**HOW TO COMPLETE THIS TASK**
Below are entries; copy exactly the lines from the one with "writes those tokens." through the one with "9. Do the sums", both included, and leave out the rest.

**SOURCE DATA**
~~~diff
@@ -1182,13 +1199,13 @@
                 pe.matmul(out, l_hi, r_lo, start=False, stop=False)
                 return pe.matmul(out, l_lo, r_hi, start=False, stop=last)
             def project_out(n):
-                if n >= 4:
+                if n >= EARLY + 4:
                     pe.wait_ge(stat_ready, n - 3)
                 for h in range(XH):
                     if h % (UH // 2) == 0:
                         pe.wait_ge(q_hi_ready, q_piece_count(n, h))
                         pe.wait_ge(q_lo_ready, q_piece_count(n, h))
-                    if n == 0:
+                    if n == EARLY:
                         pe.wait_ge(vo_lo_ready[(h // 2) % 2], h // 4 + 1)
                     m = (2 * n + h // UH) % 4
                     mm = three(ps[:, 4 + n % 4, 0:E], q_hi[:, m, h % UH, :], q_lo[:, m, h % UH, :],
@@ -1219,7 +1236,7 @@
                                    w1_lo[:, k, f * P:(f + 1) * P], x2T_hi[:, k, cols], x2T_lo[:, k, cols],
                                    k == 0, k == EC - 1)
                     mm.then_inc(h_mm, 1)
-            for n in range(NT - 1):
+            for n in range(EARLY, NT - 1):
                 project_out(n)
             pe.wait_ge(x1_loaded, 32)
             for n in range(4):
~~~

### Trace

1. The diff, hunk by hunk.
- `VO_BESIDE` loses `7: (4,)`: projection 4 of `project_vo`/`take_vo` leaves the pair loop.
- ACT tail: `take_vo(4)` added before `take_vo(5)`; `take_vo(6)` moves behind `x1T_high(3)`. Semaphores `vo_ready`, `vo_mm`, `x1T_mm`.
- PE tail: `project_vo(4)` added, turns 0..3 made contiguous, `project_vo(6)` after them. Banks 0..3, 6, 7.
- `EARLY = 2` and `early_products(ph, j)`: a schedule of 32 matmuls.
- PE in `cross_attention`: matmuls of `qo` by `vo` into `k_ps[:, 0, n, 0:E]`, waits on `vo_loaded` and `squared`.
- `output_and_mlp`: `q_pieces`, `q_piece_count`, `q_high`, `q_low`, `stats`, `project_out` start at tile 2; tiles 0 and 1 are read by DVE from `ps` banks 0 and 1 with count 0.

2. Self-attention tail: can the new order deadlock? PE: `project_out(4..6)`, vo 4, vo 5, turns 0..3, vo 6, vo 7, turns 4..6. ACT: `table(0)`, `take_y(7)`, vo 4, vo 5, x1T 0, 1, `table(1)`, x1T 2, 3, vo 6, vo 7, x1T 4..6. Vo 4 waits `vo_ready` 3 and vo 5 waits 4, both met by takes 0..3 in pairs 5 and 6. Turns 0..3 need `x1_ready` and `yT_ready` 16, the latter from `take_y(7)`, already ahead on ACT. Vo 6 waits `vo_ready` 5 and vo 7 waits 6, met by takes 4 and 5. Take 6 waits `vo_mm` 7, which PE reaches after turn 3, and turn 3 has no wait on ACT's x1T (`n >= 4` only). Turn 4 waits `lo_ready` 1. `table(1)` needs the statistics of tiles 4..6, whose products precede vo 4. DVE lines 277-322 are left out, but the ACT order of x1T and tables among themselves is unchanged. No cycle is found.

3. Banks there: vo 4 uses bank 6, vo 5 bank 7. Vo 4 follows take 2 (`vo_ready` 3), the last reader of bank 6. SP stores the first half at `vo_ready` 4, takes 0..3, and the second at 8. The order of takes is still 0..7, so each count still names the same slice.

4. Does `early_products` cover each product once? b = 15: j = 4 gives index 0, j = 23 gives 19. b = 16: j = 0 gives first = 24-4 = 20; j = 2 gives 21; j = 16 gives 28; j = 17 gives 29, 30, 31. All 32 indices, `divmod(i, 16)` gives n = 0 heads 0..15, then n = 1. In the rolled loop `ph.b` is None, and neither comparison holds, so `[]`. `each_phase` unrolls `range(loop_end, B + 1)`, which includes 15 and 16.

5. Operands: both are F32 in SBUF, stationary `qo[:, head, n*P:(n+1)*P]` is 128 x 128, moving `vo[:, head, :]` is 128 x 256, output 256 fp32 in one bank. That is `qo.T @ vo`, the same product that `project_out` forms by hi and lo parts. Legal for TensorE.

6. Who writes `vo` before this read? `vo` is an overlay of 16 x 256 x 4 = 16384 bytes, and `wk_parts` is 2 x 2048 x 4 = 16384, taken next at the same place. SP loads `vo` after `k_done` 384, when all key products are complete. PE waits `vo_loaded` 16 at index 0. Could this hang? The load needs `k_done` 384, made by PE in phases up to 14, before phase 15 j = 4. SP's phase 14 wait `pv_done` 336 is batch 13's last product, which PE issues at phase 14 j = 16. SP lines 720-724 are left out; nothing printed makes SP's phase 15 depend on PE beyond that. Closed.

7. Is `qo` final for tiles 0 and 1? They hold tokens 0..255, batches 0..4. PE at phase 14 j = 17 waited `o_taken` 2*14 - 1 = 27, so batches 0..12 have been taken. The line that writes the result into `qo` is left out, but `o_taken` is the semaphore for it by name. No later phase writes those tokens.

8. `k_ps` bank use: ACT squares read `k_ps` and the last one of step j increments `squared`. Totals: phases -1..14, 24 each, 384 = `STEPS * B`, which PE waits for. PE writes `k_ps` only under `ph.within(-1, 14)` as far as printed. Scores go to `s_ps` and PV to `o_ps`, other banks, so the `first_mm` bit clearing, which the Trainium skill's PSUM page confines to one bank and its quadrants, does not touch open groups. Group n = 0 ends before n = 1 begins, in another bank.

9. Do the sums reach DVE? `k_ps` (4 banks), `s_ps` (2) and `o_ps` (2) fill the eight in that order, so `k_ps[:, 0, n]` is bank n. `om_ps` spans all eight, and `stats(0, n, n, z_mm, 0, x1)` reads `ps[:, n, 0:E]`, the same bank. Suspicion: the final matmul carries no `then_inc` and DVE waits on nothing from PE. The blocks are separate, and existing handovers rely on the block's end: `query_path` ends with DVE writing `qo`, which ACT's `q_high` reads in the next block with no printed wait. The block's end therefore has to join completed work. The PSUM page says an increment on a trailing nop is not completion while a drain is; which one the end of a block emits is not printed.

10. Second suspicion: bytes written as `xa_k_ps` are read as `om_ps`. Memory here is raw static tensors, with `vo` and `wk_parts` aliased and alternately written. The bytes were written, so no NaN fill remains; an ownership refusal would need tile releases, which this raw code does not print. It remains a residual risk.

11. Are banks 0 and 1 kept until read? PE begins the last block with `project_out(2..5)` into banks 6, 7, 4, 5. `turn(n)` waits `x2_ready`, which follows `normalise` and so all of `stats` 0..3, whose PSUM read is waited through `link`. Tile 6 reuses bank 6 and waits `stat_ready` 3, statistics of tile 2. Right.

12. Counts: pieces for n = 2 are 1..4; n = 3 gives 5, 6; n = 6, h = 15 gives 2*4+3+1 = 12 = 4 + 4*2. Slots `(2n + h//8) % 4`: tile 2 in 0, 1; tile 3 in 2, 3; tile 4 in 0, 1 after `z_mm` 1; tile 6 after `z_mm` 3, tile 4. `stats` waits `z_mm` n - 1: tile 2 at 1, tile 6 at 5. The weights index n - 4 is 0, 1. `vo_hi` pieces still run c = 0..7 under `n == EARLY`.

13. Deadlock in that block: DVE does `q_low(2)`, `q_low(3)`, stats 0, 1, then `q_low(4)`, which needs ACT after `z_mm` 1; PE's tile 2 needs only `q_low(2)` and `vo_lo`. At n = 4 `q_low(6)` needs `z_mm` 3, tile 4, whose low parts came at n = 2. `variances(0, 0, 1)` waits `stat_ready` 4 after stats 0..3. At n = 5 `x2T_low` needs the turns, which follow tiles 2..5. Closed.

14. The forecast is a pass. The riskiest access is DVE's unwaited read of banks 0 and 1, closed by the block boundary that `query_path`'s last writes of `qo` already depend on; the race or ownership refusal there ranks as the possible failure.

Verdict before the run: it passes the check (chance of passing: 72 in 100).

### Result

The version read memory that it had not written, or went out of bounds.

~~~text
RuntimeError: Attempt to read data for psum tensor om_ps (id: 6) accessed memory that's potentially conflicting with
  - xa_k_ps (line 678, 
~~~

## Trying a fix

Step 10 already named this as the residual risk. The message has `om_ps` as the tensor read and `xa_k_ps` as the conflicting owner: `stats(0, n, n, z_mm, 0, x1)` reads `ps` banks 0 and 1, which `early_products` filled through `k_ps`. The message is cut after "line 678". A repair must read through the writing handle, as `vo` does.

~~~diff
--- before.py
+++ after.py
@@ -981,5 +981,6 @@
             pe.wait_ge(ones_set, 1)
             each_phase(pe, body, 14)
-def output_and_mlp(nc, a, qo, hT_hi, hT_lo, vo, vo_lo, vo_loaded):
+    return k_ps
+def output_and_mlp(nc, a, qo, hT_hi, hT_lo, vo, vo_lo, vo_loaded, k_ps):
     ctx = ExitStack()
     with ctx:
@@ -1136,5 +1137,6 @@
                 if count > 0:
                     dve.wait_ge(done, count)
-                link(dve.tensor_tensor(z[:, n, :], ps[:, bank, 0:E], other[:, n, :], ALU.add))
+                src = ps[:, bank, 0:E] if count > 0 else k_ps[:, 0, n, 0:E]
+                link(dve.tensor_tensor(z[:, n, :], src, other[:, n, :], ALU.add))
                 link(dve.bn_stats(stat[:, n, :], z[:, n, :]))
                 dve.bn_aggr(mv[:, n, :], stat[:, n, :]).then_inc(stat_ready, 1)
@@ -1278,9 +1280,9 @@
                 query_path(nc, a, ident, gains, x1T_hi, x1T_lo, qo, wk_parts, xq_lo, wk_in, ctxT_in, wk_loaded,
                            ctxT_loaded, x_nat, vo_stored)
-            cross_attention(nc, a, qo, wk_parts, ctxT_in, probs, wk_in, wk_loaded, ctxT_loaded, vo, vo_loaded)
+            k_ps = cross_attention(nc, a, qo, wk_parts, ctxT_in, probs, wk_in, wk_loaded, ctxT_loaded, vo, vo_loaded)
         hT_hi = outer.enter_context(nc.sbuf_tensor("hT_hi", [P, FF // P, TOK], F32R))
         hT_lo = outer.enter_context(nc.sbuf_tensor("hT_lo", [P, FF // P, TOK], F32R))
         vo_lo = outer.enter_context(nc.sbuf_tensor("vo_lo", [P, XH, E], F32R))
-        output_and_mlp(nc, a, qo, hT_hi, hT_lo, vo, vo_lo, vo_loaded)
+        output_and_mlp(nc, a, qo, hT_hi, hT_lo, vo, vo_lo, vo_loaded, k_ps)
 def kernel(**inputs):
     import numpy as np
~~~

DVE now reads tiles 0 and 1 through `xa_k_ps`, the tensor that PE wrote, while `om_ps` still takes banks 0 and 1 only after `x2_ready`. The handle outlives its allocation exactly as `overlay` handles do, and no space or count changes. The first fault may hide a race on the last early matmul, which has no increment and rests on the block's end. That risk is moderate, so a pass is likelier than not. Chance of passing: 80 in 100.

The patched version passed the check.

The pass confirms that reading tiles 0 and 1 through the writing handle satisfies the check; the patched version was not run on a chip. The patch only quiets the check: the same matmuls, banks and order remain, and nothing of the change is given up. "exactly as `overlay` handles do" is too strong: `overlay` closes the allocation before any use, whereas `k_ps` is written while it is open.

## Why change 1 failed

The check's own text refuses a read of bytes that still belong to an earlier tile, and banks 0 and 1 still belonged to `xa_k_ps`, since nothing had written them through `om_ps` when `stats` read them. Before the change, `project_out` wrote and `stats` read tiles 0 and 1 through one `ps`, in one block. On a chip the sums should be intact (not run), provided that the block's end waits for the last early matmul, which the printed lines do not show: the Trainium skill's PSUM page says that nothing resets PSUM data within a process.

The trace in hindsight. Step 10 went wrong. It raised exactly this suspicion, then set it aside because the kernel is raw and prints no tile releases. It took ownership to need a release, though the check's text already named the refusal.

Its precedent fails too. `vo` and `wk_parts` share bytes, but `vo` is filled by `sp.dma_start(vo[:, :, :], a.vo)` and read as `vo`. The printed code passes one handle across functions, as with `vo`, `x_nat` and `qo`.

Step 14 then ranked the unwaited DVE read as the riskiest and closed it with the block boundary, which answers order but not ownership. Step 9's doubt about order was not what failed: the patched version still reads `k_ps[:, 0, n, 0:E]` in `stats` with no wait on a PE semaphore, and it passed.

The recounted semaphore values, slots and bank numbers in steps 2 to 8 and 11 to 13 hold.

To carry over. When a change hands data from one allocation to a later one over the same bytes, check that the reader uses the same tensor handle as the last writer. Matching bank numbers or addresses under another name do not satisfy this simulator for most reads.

**TASK SOLUTION**
7. Is `qo` final for tiles 0 and 1? They hold tokens 0..255, batches 0..4. PE at phase 14 j = 17 waited `o_taken` 2*14 - 1 = 27, so batches 0..12 have been taken. The line that writes the result into `qo` is left out, but `o_taken` is the semaphore for it by name. No later phase writes those tokens.

8. `k_ps` bank use: ACT squares read `k_ps` and the last one of step j increments `squared`. Totals: phases -1..14, 24 each, 384 = `STEPS * B`, which PE waits for. PE writes `k_ps` only under `ph.within(-1, 14)` as far as printed. Scores go to `s_ps` and PV to `o_ps`, other banks, so the `first_mm` bit clearing, which the Trainium skill's PSUM page confines to one bank and its quadrants, does not touch open groups. Group n = 0 ends before n = 1 begins, in another bank.

9. Do the sums reach DVE? `k_ps` (4 banks), `s_ps` (2) and `o_ps` (2) fill the eight in that order, so `k_ps[:, 0, n]` is bank n. `om_ps` spans all eight, and `stats(0, n, n, z_mm, 0, x1)` reads `ps[:, n, 0:E]`, the same bank. Suspicion: the final matmul carries no `then_inc` and DVE waits on nothing from PE. The blocks are separate, and existing handovers rely on the block's end: `query_path` ends with DVE writing `qo`, which ACT's `q_high` reads in the next block with no printed wait. The block's end therefore has to join completed work. The PSUM page says an increment on a trailing nop is not completion while a drain is; which one the end of a block emits is not printed.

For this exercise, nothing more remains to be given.